Guide Review - Black Maestro by Joe Drape

Fifteen of the first 28 Kentucky Derbys were won by black jockeys, including the 1901 and 1902 editions with Jimmy Winkfield. The Black Maestro, as he came to be known, was a natural horseman, a sharecropper in his native Kentucky, and made his way to Latonia to start his career first as a groom, then exercise rider and finally as a jockey. He traveled around the country following the circuit through Louisiana, Kentucky, and Chicago, once even getting caught in the middle of the bloody mobster war in the Windy City over control of its tracks.
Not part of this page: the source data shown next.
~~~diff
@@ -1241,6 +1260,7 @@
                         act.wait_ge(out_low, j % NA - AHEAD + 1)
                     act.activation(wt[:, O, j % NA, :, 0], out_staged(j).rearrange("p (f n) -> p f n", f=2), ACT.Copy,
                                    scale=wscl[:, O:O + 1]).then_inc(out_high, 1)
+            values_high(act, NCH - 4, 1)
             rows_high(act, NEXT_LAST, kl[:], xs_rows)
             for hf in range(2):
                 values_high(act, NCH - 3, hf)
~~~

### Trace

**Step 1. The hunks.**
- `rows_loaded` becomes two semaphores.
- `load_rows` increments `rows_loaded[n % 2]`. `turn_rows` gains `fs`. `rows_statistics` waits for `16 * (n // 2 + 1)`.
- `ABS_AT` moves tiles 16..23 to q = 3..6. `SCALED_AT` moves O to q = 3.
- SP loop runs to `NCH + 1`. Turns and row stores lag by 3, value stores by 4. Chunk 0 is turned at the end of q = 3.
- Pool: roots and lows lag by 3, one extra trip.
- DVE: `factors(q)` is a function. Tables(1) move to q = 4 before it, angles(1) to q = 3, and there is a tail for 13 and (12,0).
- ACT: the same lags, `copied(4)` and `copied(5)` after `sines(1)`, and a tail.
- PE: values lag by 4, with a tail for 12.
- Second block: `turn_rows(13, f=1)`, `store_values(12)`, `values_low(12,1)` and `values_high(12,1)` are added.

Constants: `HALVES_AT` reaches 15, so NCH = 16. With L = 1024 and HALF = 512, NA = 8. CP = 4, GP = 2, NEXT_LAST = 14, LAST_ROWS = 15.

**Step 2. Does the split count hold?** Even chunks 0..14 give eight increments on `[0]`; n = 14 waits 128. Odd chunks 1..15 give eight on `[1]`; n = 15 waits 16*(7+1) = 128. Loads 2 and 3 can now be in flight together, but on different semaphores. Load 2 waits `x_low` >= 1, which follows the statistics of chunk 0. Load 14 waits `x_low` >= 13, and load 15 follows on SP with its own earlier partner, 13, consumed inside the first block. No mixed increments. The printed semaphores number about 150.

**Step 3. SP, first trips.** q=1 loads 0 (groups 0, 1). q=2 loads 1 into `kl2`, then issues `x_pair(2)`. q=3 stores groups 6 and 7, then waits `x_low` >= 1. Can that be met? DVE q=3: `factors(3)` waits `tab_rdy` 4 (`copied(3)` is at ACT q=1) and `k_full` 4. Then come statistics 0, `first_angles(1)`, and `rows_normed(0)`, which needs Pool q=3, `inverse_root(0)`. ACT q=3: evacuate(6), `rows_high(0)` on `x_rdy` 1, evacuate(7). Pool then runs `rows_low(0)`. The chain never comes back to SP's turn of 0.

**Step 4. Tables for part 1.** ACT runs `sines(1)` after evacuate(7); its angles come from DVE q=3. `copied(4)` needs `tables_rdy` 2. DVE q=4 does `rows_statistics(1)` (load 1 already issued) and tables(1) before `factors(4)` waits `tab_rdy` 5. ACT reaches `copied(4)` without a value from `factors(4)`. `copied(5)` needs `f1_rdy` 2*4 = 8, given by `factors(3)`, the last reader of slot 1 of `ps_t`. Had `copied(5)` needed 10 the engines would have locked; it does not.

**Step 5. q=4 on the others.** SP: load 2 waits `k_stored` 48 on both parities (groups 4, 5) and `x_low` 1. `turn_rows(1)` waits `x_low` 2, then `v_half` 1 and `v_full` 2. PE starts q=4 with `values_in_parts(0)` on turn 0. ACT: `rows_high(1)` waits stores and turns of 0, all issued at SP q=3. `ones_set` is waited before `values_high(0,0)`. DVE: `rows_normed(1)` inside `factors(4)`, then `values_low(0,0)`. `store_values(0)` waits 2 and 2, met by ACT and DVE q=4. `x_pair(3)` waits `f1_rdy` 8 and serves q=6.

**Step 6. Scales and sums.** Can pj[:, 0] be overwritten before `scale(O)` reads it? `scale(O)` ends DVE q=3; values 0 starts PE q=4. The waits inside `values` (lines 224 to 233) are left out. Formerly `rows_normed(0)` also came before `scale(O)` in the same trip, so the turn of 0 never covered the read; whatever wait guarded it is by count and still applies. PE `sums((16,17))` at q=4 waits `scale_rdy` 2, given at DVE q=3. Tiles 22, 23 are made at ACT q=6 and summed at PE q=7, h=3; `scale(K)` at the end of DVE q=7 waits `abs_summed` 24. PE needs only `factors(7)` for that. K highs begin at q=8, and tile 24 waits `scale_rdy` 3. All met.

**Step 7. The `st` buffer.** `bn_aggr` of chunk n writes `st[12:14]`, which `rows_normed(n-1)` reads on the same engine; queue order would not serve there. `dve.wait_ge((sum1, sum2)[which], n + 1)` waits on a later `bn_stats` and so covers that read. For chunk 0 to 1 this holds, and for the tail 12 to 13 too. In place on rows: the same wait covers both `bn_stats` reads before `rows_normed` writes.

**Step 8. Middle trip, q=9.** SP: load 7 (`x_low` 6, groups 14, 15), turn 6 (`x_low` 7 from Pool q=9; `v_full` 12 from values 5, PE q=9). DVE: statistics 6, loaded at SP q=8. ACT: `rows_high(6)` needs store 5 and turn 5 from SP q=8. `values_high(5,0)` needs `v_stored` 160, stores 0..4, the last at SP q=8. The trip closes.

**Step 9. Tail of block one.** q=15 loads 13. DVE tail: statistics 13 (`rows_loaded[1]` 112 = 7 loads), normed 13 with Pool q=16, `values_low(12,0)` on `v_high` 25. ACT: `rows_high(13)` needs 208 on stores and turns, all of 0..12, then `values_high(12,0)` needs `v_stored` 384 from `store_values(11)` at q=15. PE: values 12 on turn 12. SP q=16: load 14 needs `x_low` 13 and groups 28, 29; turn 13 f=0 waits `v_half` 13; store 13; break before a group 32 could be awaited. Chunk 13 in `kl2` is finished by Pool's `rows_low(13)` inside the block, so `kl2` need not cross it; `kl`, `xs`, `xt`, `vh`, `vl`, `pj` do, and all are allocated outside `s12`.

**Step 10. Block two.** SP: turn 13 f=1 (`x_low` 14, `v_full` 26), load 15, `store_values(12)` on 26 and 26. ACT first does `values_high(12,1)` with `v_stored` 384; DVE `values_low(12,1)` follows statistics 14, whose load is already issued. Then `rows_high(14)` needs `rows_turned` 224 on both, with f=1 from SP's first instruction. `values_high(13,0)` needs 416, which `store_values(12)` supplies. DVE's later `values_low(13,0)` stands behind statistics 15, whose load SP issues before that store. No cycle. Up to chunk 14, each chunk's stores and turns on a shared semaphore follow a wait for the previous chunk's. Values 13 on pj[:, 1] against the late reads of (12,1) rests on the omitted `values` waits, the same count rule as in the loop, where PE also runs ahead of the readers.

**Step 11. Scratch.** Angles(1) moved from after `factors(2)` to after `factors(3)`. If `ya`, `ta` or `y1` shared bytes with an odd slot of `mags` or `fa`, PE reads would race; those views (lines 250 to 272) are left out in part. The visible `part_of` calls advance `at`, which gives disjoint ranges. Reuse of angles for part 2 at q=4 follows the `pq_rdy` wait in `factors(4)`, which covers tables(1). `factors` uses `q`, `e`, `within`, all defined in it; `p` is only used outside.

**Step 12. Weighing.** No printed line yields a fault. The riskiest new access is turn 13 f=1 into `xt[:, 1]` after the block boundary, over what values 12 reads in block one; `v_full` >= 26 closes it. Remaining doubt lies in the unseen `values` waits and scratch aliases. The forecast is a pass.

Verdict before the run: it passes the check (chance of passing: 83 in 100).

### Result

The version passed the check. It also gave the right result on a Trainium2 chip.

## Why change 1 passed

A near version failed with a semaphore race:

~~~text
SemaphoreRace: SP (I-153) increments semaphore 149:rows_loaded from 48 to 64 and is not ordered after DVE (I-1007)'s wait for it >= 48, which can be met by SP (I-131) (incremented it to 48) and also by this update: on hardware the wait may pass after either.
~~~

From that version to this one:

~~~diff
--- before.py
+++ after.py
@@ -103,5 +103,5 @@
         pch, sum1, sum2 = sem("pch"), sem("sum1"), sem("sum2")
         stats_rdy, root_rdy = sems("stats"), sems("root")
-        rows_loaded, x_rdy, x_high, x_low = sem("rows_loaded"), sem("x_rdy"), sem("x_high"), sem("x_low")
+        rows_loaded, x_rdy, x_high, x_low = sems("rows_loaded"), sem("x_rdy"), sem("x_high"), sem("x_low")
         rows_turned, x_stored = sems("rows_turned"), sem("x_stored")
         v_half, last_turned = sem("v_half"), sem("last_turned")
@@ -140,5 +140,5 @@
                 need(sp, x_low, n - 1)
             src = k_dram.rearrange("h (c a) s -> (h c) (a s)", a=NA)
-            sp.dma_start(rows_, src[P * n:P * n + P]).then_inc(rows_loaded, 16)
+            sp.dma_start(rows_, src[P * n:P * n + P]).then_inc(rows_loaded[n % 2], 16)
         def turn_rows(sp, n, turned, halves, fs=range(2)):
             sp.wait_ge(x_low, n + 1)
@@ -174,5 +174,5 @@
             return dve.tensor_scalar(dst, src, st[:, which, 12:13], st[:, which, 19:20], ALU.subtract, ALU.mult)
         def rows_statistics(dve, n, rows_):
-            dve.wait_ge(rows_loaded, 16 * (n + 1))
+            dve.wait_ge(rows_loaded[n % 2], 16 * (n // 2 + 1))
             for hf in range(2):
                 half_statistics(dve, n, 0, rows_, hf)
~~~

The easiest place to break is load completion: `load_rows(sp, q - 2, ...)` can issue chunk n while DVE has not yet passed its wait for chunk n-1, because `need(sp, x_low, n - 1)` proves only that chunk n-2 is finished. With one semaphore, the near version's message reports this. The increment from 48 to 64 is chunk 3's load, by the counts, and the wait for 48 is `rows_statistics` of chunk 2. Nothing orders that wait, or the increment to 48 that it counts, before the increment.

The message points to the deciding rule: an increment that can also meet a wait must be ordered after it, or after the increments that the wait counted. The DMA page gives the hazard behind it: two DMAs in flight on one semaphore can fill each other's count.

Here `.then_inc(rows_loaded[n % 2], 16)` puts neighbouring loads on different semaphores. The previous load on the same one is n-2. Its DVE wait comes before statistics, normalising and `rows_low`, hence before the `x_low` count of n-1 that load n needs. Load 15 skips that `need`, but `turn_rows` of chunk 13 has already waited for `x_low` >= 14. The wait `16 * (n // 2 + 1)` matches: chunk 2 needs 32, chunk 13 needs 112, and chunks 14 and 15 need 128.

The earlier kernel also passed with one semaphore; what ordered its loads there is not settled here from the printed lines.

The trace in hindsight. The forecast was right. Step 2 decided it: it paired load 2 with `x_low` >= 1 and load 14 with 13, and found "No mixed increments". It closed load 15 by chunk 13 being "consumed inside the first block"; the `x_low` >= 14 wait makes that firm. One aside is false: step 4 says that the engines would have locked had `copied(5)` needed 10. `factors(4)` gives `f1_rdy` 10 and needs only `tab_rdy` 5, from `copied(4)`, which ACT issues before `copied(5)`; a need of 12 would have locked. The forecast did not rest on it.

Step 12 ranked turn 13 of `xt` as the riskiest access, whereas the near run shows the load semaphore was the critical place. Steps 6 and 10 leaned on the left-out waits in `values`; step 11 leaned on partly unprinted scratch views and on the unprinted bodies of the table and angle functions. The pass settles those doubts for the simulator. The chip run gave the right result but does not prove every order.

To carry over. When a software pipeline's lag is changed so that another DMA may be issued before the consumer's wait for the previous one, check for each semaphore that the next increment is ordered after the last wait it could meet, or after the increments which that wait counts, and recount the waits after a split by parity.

He won the Derby in 1901 and 1902, but when going for the three-peat in 1903, an apparently bad ride aboard the heavy favorite Early caused a quick downfall in his career. Trainers ceased to give him live mounts, so he crossed the Atlantic to Europe and restarted his career in Czarist Russia. He was a popular figure in Moscow, as both a jockey and a trainer, but with the start of the Russian Revolution, racing in that country was shut down. He fled to Poland then France, and again opened a public stable out of Maisons-Laffitte. World War II and the rise of the Nazi's again forced him to flee, as the German army commissioned French tracks and training centers as barracks as well as stole top French bloodstock, bringing them back to Germany. Winkfield returned to America, but when he died, he was buried in France with a headstone marked "Moscow", in Cyrillic, showing his appreciation for the city that loved him most.